Lucilla : Il vend les réserves de blé de Rome. Le peuple mourra de faim dans les deux ans. J'espère que ces jeux leur plaisent, parce que ces jeux les feront mourir.
C’est évidemment l’un des traits du conservatisme, son caractère durable qui manque cruellement aujourd’hui. C’est en particulier à l’aristocratie (incarnée par le général Maximus et les sénateurs) de porter cette vision, et d’empêcher la corruption du peuple par “le pain et les jeux”.

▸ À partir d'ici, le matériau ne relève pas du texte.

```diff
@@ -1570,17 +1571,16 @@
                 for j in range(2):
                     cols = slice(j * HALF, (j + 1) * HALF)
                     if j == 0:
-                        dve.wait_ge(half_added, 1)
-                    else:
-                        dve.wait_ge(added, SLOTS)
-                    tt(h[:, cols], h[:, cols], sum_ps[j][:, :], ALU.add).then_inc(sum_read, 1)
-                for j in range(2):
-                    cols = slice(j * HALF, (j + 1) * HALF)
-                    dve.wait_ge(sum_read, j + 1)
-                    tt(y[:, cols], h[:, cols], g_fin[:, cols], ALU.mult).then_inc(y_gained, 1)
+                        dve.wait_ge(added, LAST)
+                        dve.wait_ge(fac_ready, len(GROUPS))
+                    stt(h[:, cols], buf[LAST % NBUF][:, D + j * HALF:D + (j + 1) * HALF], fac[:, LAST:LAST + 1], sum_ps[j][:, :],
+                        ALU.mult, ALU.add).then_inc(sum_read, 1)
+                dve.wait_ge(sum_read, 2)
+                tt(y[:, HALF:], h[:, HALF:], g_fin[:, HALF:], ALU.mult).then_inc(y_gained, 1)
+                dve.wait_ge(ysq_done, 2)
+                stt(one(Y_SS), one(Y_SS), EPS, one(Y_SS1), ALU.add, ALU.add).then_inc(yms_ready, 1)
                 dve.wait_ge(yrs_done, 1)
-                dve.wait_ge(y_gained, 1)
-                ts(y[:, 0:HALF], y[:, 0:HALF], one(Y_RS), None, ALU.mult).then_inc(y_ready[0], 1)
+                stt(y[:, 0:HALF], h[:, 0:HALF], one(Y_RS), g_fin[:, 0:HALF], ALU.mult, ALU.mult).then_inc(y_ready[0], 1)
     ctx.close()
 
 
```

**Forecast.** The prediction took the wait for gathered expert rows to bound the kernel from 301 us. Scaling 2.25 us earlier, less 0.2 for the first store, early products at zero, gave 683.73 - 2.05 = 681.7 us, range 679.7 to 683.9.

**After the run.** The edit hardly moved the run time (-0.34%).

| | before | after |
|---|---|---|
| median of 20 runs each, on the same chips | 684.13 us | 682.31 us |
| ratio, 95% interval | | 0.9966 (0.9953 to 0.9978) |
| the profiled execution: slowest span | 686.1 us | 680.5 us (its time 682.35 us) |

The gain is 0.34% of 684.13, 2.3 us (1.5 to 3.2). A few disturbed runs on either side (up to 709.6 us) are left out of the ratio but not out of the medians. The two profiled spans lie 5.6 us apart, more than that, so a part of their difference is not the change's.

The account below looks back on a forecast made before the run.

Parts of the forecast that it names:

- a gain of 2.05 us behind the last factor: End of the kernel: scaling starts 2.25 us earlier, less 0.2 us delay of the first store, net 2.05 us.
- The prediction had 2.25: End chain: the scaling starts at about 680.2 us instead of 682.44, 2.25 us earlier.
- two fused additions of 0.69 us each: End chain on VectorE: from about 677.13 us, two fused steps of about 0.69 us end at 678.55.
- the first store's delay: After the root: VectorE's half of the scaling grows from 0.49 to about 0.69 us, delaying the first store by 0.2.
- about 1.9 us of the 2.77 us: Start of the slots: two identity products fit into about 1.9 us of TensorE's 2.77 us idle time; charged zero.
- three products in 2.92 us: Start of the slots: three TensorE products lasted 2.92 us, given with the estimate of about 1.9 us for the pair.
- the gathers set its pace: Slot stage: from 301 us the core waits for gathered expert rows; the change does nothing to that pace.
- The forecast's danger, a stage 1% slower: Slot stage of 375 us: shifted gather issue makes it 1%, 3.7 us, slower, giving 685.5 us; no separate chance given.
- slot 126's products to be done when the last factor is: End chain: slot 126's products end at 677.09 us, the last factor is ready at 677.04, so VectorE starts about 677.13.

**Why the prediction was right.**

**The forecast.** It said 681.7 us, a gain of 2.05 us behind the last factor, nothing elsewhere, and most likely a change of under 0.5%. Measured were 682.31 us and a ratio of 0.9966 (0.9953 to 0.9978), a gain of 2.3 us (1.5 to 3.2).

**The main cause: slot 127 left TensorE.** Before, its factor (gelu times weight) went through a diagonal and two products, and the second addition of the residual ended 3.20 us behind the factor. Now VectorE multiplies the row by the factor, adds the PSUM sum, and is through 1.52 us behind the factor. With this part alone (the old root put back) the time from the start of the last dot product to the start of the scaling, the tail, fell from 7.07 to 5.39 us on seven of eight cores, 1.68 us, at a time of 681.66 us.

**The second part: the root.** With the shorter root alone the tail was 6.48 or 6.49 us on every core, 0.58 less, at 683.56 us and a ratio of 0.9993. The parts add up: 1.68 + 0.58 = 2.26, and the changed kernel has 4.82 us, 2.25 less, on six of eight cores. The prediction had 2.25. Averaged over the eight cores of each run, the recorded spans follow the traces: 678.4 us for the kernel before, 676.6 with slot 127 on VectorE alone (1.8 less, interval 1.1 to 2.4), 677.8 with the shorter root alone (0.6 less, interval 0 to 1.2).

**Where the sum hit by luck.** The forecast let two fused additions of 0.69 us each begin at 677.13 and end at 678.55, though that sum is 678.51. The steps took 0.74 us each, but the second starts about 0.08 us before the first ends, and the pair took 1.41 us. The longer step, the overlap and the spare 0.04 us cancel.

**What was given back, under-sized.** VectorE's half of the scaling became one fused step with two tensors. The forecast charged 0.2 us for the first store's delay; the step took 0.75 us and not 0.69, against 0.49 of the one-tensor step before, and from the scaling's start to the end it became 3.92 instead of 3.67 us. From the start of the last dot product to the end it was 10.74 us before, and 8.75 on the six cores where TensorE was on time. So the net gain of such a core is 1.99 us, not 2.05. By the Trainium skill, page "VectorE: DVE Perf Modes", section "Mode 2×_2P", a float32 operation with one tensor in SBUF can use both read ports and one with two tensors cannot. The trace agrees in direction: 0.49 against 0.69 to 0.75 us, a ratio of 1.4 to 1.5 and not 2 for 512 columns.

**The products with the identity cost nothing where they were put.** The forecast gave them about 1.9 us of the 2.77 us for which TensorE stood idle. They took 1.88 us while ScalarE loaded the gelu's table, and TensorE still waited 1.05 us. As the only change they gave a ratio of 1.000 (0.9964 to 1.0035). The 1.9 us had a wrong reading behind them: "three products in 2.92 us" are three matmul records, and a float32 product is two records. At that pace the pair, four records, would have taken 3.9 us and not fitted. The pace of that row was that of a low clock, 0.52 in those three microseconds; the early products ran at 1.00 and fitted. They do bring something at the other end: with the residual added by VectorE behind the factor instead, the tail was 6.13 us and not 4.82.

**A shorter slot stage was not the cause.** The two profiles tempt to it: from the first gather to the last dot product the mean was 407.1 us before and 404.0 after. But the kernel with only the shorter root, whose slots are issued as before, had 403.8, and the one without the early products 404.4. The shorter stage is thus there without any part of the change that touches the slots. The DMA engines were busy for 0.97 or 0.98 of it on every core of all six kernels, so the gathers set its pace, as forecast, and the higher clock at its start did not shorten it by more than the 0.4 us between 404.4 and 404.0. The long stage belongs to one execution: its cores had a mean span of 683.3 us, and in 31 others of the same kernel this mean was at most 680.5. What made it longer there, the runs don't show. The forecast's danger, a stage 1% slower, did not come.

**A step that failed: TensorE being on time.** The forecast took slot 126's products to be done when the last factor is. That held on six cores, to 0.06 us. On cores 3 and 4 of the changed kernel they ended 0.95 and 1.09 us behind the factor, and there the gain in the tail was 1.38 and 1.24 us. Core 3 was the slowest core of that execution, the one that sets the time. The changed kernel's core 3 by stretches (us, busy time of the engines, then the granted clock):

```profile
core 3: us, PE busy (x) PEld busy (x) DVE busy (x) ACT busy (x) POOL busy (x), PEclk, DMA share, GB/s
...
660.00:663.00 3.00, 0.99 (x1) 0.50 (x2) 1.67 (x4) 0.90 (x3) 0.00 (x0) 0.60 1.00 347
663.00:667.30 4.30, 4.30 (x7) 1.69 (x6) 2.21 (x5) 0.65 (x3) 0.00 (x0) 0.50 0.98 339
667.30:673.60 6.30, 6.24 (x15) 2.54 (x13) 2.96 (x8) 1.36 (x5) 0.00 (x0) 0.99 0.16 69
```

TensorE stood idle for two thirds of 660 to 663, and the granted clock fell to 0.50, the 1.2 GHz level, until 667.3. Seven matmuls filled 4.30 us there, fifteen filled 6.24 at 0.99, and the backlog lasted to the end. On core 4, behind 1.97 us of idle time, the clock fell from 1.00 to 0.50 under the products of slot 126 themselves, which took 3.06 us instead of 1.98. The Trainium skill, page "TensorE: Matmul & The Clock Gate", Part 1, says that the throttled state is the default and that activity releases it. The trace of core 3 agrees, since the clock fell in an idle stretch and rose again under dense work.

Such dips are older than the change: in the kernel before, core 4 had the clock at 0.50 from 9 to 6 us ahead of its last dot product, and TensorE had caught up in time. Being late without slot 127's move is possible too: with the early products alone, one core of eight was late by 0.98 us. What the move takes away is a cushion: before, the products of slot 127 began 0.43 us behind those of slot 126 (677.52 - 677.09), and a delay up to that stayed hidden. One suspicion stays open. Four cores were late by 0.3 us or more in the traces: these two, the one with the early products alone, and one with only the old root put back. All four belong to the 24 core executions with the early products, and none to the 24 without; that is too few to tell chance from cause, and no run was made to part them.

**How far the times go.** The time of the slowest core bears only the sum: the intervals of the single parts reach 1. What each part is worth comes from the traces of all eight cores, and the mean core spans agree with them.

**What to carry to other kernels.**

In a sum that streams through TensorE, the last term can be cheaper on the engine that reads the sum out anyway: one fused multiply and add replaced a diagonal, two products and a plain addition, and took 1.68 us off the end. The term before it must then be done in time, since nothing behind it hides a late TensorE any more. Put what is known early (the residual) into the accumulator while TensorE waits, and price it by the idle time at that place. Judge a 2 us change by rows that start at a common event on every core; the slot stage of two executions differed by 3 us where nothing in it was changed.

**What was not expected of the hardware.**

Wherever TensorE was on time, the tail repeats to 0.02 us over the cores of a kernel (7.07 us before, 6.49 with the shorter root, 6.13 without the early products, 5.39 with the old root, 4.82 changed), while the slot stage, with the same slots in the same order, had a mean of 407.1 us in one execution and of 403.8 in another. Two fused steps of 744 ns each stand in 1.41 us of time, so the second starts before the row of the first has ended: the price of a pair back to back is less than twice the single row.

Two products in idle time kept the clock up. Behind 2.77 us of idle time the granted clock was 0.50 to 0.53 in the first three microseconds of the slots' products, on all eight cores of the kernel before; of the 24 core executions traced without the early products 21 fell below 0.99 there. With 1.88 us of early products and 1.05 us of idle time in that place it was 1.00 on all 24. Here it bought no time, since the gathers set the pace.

Responsabilité personnelle
Maximus : Tu n'as donc rien compris ? Je peux mourir dans cette cellule ce soir, ou dans l'arène demain ! Je suis un esclave ! Comment pourrais-je changer quelque chose en ce monde ?
Les conservateurs s’opposent à une vision matérialiste de l’histoire, où l’individu serait complètement déterminé par la société dans laquelle il évolue. Au contraire, il partage avec les libéraux l’idée selon laquelle chacun peut forger son destin, et devenir le héros qui va régénérer la société.
N’hésitez pas à me dire ce que vous pensez de ces comparaisons. Cette petite analyse m’a permis de prendre conscience à quel point la culture a une importance cruciale dans le fonctionnement de la société. Malheureusement dans notre pays, les conservateurs ont largement délaissé ce champ d’activité, qui reste à réinvestir.
Je suis votre humble et dévoué serviteur,
Vivien
P.S : Dernières paroles de l’empereur Marc-Aurèle (1844) par Eugène Delacroix, actuellement au Musée des beaux-arts de Lyon.